Ils rachètent 70 maisons pour le prix d'une : "ce n'est pas ce que nous avions prévu"

Ce couple cherchait un coin de campagne pour planter quelques arbres. A la place, ils ont trouvé un village entier abandonné et se sont lancés dans une folle aventure.

Ils rachètent 70 maisons pour le prix d'une : "ce n'est pas ce que nous avions prévu"
© Le village avant sa rénovation / Capture Youtube

Au nord de l'Espagne, dans la province de Burgos, le petit village de Bárcena de Bureba dormait depuis près de 45 ans. Toits effondrés, ruelles avalées par les ronces, champs en friche : les habitants avaient peu à peu plié bagage à partir des années 1970, faute d'électricité. Comme le résument aujourd'hui ses nouveaux propriétaires, les anciens disaient : "On a toujours fait sans, alors pourquoi le ferions-nous ?", tandis que les jeunes, eux, n'avaient pas les moyens de payer le raccordement.
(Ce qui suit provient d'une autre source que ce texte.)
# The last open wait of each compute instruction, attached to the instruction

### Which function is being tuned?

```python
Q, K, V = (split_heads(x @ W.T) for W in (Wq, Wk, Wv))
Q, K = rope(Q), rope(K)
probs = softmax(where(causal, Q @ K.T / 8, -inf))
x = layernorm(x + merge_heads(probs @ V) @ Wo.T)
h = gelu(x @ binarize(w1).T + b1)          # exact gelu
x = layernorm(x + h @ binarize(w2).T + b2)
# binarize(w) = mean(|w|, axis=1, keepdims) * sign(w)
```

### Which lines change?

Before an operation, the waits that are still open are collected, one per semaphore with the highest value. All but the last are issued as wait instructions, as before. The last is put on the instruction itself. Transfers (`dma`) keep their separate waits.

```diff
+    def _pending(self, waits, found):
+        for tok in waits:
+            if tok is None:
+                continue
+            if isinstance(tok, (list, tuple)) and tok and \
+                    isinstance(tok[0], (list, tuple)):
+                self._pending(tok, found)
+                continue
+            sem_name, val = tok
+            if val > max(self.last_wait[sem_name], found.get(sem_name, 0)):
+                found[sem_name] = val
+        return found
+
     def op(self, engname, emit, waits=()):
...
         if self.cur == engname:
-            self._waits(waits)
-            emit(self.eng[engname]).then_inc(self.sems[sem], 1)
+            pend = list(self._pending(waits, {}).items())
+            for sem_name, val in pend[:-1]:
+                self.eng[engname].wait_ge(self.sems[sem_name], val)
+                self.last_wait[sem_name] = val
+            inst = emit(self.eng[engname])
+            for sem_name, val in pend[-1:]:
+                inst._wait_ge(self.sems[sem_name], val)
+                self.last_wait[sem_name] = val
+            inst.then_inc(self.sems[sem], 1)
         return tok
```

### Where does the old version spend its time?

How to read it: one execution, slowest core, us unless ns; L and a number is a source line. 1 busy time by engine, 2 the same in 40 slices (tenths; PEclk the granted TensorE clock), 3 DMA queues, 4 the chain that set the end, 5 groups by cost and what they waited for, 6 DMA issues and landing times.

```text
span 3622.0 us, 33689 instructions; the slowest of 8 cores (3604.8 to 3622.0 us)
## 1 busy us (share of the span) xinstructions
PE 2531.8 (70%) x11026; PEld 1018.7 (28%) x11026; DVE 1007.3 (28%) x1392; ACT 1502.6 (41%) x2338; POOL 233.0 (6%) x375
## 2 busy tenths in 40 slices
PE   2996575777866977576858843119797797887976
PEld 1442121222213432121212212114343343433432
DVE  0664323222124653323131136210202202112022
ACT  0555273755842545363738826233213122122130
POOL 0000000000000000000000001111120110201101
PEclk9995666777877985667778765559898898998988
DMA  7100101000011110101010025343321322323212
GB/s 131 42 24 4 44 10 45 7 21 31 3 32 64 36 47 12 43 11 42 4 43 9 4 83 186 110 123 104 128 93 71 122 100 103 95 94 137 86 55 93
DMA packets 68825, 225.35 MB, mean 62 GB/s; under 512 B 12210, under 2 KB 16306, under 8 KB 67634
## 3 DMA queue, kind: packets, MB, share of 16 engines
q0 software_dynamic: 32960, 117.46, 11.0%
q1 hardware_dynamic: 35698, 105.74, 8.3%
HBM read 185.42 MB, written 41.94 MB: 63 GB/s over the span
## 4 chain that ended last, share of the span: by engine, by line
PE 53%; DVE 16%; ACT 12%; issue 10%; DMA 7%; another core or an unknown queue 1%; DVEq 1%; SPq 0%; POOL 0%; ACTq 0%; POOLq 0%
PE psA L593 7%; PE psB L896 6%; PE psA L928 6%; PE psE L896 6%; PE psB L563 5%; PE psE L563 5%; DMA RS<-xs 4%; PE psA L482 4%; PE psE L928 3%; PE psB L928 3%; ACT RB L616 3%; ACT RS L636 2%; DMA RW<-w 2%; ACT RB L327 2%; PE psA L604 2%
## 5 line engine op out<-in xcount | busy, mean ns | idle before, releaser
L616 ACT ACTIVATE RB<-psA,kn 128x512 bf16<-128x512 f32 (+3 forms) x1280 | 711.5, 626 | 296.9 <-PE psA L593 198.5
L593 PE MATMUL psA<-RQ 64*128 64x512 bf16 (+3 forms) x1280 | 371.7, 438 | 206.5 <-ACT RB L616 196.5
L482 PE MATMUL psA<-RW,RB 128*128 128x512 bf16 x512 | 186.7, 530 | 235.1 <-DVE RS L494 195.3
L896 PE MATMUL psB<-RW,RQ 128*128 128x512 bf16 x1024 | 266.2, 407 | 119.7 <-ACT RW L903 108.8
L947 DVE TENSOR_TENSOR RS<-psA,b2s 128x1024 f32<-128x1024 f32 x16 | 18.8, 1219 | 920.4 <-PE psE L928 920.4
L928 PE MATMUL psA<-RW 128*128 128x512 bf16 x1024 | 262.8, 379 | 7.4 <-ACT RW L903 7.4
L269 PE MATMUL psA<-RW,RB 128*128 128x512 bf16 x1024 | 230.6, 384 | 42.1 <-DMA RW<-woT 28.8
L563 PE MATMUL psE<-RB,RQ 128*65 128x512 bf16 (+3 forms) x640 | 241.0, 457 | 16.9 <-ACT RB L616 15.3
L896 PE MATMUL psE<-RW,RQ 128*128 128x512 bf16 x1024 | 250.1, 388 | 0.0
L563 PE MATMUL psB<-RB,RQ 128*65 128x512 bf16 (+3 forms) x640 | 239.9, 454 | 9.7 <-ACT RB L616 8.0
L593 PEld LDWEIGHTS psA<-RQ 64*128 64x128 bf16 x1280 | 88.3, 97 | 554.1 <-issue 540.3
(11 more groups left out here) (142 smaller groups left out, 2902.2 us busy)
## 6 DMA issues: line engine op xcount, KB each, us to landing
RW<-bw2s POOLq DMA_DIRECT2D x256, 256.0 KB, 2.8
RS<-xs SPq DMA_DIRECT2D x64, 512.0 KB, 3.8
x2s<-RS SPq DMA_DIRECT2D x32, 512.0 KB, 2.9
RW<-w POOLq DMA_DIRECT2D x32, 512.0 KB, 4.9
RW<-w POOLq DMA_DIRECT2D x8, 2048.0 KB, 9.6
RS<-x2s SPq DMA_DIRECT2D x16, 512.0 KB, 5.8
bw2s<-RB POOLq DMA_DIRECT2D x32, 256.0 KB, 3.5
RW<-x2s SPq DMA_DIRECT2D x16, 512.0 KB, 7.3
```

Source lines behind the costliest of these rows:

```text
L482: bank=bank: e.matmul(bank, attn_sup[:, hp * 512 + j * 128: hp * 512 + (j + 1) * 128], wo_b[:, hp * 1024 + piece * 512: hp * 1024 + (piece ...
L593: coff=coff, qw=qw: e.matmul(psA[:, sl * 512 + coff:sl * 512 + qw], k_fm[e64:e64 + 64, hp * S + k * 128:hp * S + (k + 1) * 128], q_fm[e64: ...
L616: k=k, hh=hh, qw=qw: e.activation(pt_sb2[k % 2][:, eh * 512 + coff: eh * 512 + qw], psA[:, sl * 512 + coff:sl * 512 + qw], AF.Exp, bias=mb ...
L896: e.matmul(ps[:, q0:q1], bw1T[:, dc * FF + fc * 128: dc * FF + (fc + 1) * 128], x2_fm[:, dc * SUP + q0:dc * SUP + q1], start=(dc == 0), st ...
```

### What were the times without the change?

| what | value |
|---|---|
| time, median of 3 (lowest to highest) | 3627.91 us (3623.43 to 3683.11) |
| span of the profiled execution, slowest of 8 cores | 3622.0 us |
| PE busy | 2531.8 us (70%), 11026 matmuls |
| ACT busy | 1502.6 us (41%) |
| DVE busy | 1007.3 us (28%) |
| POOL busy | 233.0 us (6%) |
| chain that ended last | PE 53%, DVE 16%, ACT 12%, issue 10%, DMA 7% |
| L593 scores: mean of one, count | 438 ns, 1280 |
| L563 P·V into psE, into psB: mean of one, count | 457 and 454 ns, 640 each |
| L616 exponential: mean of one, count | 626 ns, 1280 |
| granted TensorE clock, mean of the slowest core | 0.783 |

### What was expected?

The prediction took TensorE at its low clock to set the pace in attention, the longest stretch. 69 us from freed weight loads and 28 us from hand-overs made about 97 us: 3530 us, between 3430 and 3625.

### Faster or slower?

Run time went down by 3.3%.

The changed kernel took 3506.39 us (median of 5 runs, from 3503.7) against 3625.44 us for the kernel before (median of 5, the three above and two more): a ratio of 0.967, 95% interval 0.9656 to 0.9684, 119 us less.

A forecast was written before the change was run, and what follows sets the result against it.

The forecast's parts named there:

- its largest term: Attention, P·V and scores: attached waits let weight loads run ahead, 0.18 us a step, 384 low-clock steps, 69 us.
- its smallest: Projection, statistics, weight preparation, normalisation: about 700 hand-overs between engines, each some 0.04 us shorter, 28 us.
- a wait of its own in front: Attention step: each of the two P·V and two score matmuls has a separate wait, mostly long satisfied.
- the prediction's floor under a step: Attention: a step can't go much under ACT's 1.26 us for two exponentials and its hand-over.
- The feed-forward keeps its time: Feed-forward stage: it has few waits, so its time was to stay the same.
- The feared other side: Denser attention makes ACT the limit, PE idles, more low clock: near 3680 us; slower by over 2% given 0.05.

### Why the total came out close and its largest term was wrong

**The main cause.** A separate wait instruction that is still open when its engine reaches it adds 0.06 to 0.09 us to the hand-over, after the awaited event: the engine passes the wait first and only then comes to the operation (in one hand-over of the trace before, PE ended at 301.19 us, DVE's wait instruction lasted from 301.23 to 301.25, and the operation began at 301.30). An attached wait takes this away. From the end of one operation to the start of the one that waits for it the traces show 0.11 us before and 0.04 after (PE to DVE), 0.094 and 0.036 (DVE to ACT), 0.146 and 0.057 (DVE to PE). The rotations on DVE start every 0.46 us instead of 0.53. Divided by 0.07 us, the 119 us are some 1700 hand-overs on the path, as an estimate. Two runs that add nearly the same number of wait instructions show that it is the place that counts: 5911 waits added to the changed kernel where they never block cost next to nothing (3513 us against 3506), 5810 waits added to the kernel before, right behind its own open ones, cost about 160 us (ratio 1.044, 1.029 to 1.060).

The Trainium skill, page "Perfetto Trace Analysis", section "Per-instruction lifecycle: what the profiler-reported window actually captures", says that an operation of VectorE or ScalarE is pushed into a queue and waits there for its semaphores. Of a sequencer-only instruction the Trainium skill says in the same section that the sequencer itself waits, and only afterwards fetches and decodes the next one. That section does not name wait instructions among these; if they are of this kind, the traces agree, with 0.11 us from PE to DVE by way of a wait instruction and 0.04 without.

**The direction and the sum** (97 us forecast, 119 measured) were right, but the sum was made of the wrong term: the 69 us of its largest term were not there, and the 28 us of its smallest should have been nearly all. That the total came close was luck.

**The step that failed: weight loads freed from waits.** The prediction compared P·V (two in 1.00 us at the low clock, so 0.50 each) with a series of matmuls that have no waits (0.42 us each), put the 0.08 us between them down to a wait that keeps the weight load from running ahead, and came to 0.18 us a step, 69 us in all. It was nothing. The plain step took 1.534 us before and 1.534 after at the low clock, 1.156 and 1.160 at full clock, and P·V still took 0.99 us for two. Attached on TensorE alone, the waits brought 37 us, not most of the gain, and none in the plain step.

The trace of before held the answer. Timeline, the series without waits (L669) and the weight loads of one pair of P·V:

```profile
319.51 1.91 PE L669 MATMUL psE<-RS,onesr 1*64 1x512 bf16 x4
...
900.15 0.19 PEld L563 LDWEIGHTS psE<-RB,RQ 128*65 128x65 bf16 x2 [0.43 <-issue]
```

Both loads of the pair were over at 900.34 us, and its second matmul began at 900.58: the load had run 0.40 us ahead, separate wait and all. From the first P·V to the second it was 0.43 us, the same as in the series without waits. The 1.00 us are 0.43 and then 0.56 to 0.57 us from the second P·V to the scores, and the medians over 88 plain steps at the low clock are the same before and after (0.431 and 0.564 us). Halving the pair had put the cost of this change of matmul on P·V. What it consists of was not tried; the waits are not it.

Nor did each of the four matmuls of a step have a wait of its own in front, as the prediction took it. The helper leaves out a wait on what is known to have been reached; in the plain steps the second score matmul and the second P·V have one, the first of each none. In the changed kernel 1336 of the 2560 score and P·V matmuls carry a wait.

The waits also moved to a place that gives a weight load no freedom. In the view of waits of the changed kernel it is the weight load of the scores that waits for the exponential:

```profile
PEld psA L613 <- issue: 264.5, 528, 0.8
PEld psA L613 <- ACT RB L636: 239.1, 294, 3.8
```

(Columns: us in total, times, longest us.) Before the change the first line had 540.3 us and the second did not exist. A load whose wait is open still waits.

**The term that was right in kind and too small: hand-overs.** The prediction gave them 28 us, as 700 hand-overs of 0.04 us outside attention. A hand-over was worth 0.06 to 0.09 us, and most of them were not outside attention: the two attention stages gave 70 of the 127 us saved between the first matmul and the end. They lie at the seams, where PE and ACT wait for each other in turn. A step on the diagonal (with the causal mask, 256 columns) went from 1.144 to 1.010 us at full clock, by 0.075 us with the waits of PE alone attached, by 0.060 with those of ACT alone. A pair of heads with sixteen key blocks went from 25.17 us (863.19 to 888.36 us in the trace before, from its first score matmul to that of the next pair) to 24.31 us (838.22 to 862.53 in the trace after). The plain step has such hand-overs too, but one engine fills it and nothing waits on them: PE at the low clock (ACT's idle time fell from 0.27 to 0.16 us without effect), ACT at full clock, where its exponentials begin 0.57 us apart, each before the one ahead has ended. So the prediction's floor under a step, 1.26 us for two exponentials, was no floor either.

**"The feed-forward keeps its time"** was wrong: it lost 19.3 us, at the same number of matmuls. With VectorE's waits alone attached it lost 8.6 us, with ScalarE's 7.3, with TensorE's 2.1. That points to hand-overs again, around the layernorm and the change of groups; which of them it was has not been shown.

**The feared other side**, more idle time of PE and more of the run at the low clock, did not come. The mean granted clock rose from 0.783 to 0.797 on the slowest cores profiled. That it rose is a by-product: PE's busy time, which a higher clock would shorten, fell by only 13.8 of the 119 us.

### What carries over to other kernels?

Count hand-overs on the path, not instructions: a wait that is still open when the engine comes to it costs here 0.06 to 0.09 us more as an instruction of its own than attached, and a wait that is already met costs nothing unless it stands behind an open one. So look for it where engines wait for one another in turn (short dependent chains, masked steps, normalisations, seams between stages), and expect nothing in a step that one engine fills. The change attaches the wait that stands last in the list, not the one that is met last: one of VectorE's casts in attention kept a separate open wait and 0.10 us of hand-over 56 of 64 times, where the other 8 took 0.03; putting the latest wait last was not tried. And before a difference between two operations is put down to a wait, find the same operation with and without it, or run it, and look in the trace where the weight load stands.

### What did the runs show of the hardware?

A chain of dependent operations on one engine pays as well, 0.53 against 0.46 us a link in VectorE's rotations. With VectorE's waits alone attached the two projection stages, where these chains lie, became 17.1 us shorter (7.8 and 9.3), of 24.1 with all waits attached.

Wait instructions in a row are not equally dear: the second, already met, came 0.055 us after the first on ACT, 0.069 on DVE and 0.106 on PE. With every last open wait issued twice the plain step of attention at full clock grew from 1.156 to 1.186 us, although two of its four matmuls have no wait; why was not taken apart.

Le silence avait fini par tout recouvrir.

Maaike Geurts et Tibor Strausz, eux, vivaient à Amsterdam. Leur rêve : créer une "forêt nourricière", un terrain cultivé sans labour, à une journée de train de chez eux. En épluchant les annonces, le couple néerlandais tombe sur un site inattendu, qui propose des villages entiers à vendre. "Nous n'avions jamais vraiment voulu, ça n'a jamais été dans notre plan d'acheter un village de 70 maisons, mais voilà où nous en sommes", sourient-ils.

Pour environ 350 000 euros, soit le prix moyen d'une maison française, Maaike et Tibor ont donc racheté la quasi-totalité de Bárcena de Bureba, soit près de 70 maisons sur la petite centaine que compte le hameau. Un précédent acquéreur avait tenté d'y monter un complexe touristique, sans succès. Eux veulent autre chose : une communauté écologique autosuffisante. Première étape, l'électricité, qui manquait tant aux anciens : "Nous avons acheté un conteneur maritime, nous avons mis des panneaux solaires dessus et une batterie à l'intérieur, et c'est tout. Et là, nous avions de l'électricité." Le village fonctionne désormais en autonomie totale, et 36 panneaux solaires sont prévus sur leur maison. L'eau, elle, est puisée dans la rivière puis filtrée, en attendant un système de récupération de pluie.

Côté chantier, le couple avance maison par maison, sans se laisser impressionner. Les murs ne sont pas droits ? Tant pis. "Les murs ne sont pas droits, donc les murs que nous avons construits ne le sont pas non plus. Ce n'est pas possible (…) Et ça me va, je m'en fiche", lâche Maaike. L'isolation se fait à la paille et au foin, ramassés sur place. Une auberge est prévue pour les volontaires, et une grande bâtisse de quatre étages doit accueillir une salle d'eau commune avec sauna. Une famille belge, séduite, s'est déjà installée sur les hauteurs, près de l'ancienne église en ruine, dans une yourte tout confort. À terme, le couple imagine accueillir une cinquantaine de foyers, car "la forêt nourricière sera bien plus réussie s'il y a beaucoup de gens dans ce village".

Petit détail savoureux : certaines bâtisses sont si abîmées qu'il faudra choisir lesquelles raser. Comme le glisse un visiteur, amusé : "C'est amusant de faire des visites immobilières des ruines pour décider quelle ruine est la meilleure." Un dilemme qu'on n'a pas vraiment, à Amsterdam.